For more than 10 years, Chadwick has made weekly visits to read and play cards with seriously ill youngsters in the cystic fibrosis ward at Boston's Children's Hospital.
"Even auditors have hearts," said Chadwick, whose efforts on behalf of hospitalized children and their families have earned him the 1998 Boston College Community Service Award.
Chadwick, who has worked at Boston College for nearly 12 years, said he admires the "indomitable spirit and optimism" of the young patients he visits with his fellow volunteers.
"We talk to the kids, we play cards and games, and sometimes we'll fill in for the parents to give them a break to get something to eat," said Chadwick.
"It can be difficult, but most of it is very upbeat. The nurses are great and I've formed some wonderful relationships with children and their parents.

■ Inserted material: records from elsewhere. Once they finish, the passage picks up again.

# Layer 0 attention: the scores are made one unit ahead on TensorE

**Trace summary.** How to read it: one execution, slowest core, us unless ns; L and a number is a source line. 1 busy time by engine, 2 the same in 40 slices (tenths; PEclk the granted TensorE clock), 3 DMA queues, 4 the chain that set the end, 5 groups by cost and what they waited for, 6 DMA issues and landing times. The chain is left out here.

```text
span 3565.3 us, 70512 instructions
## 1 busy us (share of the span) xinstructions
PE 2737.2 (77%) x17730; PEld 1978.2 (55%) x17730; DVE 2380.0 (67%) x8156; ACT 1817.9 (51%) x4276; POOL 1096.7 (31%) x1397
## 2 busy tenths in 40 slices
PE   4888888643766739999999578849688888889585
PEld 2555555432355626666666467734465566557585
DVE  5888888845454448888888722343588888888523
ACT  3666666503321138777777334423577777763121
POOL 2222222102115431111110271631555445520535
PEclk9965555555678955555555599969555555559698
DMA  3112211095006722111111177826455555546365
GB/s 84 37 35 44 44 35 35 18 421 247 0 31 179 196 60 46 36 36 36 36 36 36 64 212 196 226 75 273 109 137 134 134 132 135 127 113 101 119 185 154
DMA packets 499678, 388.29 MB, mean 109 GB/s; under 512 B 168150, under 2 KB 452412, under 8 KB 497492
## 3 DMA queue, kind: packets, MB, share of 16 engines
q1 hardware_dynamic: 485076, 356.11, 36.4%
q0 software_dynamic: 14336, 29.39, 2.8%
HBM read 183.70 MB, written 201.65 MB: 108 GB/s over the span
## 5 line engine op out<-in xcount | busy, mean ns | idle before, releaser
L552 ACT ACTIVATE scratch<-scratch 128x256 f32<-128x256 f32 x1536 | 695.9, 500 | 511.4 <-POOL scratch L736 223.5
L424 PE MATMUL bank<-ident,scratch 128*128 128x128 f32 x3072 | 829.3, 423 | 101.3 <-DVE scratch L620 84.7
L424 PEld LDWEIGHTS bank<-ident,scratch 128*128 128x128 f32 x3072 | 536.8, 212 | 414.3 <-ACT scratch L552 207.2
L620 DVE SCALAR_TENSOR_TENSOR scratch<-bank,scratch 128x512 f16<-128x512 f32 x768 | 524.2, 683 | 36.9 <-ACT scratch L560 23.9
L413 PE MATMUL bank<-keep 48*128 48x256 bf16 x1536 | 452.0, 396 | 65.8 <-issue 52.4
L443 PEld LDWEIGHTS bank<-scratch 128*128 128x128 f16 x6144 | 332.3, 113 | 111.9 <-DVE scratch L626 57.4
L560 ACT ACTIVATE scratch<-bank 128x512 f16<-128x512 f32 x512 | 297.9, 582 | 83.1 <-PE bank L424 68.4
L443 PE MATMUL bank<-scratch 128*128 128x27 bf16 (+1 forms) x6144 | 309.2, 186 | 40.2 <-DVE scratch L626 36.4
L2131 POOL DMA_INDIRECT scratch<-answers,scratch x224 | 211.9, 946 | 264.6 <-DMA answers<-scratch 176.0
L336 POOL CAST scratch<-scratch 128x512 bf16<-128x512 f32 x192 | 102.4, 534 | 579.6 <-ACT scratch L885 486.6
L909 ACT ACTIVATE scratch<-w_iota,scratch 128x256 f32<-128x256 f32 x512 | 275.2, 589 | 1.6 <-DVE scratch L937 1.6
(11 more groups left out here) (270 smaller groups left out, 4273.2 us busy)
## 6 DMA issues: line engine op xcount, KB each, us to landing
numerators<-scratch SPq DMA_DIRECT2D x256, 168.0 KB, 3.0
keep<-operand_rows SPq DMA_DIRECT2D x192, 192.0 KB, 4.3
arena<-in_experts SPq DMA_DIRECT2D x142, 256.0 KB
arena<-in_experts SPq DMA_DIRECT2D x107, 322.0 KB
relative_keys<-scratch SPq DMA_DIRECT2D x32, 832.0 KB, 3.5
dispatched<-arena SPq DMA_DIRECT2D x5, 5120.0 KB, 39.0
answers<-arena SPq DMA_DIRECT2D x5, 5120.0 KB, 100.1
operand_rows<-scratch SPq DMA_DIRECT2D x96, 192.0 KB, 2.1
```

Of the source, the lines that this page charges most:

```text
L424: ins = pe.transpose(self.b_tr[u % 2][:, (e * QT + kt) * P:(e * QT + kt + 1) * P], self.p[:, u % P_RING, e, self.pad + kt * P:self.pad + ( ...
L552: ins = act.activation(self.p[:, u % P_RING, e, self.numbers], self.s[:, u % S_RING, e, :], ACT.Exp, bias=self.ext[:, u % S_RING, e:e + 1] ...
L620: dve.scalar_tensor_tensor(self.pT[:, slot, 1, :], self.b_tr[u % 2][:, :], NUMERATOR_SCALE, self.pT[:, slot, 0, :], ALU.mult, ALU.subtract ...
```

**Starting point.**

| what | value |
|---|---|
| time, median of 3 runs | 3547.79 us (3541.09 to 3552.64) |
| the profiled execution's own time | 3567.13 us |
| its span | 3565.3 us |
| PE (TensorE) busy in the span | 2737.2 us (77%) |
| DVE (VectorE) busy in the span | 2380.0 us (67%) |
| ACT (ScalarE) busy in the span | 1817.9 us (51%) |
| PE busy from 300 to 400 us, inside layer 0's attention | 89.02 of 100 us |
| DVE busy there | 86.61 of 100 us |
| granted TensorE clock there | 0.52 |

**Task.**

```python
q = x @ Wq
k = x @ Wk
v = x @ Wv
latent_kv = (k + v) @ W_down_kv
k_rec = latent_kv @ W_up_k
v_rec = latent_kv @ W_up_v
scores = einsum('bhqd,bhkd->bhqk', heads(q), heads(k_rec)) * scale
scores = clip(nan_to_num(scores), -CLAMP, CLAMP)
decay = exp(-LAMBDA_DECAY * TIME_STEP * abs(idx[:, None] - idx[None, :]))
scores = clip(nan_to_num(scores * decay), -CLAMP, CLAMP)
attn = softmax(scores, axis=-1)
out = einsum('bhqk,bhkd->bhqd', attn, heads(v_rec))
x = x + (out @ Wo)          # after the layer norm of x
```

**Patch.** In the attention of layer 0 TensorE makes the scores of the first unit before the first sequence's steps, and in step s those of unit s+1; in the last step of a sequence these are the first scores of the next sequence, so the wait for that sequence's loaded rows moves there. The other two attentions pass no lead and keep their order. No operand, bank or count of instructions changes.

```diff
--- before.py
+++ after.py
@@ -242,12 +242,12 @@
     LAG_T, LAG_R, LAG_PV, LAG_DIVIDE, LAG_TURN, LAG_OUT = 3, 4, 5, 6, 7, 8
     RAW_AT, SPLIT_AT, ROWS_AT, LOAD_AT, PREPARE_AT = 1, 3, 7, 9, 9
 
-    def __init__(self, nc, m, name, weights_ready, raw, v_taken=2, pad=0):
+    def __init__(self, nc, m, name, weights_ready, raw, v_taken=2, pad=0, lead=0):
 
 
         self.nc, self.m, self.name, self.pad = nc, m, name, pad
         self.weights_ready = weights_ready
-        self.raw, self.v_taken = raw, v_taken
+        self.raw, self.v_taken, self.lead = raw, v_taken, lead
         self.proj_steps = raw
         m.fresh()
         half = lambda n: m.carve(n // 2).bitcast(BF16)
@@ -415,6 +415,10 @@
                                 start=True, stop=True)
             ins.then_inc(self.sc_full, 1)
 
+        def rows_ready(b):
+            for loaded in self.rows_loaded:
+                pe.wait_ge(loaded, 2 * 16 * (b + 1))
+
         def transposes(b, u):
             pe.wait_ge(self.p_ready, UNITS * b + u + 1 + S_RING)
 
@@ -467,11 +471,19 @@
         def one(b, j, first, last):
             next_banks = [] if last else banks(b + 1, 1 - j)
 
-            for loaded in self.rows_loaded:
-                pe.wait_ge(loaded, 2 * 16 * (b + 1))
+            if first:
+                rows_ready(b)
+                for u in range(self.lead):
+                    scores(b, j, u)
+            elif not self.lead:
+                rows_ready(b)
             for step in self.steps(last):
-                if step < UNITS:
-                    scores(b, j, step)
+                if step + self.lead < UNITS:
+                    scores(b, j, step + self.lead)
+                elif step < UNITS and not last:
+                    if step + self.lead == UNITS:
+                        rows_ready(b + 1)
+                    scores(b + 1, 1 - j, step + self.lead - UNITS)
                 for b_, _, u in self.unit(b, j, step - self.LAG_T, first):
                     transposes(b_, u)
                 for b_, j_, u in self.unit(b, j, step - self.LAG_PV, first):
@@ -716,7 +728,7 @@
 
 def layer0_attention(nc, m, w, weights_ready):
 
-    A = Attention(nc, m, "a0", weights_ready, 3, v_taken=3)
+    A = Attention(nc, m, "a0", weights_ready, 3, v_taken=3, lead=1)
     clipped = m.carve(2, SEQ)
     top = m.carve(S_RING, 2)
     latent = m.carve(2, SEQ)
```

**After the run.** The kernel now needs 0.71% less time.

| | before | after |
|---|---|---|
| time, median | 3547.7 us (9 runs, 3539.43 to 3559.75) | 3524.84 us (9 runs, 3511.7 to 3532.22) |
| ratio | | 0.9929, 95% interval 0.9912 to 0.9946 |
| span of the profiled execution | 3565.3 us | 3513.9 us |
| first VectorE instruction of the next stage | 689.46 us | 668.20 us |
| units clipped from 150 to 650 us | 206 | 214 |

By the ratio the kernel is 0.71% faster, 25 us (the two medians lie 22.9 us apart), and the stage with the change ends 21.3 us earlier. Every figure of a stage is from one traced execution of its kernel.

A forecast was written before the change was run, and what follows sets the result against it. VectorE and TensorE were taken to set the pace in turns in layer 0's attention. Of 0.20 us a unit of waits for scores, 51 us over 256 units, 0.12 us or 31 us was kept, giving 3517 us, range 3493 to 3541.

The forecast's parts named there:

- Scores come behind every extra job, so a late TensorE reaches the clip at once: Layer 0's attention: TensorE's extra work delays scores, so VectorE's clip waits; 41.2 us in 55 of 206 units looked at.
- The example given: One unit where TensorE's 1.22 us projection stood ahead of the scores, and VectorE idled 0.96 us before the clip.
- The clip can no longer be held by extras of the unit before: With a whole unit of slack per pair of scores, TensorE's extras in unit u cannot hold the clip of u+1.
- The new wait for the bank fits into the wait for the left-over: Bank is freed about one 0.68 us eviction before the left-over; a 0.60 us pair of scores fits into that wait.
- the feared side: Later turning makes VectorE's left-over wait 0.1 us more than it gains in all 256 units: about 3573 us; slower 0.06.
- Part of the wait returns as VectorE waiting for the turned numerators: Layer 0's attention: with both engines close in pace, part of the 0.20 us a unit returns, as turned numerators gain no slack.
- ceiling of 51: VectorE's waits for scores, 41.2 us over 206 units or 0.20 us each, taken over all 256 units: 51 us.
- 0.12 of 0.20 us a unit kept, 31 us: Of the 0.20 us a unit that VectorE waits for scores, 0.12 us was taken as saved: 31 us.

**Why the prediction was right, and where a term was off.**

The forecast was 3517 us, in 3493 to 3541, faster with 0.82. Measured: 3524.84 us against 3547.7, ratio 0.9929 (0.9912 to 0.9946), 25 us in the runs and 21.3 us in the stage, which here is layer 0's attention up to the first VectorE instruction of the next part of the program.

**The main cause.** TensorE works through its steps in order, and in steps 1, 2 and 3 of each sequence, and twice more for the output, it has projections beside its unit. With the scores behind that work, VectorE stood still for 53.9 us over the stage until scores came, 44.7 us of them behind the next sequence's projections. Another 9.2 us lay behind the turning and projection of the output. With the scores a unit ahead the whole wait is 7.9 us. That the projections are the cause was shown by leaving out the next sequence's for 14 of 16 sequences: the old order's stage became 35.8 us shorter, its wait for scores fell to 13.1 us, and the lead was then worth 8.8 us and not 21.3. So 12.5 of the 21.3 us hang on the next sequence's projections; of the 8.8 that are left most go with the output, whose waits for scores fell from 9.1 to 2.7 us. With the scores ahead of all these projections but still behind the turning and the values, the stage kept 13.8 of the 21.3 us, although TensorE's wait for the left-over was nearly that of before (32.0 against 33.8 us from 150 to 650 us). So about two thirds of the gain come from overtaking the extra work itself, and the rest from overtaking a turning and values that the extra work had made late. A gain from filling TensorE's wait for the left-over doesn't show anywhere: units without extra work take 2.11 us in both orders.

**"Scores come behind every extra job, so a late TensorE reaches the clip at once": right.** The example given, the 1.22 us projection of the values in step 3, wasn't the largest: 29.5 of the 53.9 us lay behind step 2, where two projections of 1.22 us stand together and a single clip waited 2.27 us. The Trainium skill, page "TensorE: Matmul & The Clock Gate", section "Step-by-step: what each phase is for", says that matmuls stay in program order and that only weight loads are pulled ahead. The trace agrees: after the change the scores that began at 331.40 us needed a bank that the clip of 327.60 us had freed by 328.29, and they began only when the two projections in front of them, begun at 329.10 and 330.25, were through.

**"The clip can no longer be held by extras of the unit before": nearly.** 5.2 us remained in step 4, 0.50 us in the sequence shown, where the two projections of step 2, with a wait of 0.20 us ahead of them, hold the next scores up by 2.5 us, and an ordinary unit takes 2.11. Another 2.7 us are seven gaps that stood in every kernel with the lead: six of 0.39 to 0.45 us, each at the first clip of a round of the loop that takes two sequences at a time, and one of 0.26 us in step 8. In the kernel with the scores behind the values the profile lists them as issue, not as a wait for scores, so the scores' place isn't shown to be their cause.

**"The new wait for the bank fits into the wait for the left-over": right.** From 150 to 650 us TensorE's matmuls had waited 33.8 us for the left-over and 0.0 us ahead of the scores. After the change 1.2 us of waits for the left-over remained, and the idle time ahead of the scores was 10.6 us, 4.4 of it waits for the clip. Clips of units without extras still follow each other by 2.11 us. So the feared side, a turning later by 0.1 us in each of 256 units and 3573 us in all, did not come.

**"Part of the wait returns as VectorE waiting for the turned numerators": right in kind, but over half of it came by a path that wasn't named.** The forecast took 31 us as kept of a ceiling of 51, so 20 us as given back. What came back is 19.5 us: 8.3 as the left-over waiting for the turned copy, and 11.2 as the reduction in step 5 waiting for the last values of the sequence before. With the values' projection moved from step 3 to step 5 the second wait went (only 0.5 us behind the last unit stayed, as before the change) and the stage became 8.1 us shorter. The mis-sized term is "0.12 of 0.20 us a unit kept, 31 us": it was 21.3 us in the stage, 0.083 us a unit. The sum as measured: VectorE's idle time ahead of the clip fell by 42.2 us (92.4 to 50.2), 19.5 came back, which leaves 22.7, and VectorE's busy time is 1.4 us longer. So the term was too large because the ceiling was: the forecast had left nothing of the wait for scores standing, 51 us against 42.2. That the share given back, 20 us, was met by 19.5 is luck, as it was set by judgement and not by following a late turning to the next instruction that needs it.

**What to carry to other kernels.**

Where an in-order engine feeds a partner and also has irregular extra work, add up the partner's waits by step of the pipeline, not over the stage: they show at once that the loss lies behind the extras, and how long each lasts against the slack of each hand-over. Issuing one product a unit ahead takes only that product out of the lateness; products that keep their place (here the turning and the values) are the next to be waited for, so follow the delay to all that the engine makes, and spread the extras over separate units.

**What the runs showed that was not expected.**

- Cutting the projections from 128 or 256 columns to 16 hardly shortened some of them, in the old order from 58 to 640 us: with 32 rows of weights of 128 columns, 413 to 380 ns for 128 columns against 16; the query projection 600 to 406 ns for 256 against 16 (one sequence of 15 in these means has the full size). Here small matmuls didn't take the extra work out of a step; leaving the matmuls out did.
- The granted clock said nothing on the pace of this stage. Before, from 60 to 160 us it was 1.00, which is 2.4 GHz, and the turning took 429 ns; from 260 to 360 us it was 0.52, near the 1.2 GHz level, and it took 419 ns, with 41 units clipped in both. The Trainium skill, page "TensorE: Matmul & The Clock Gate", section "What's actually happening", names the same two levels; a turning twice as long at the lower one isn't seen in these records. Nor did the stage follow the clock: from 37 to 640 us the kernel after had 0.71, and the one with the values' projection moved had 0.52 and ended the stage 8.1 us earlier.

"I've always felt it is important to put something back, to return the goodwill in my life to people who are less fortunate."
Internal Audit Director William Chadwick. (Photo by Lee Pellegrini)
Cystic fibrosis is an incurable inherited disorder, affecting mainly the lungs and the digestive system. Half of those with cystic fibrosis die before the age of 30.
Chadwick has attended many funerals of children he befriended at the hospital. "It's always a painful experience, but it's necessary for closure after losing the friendship of a child.
"The first child I became close to who passed away was 11. It was a very difficult situation - if I go into it, there will be tears all over the place. You don't forget."
Each year his colleagues at More Hall collaborate on a Bake Off and resulting cookbook dedicated to a child who has passed away at Children's Hospital in the previous year.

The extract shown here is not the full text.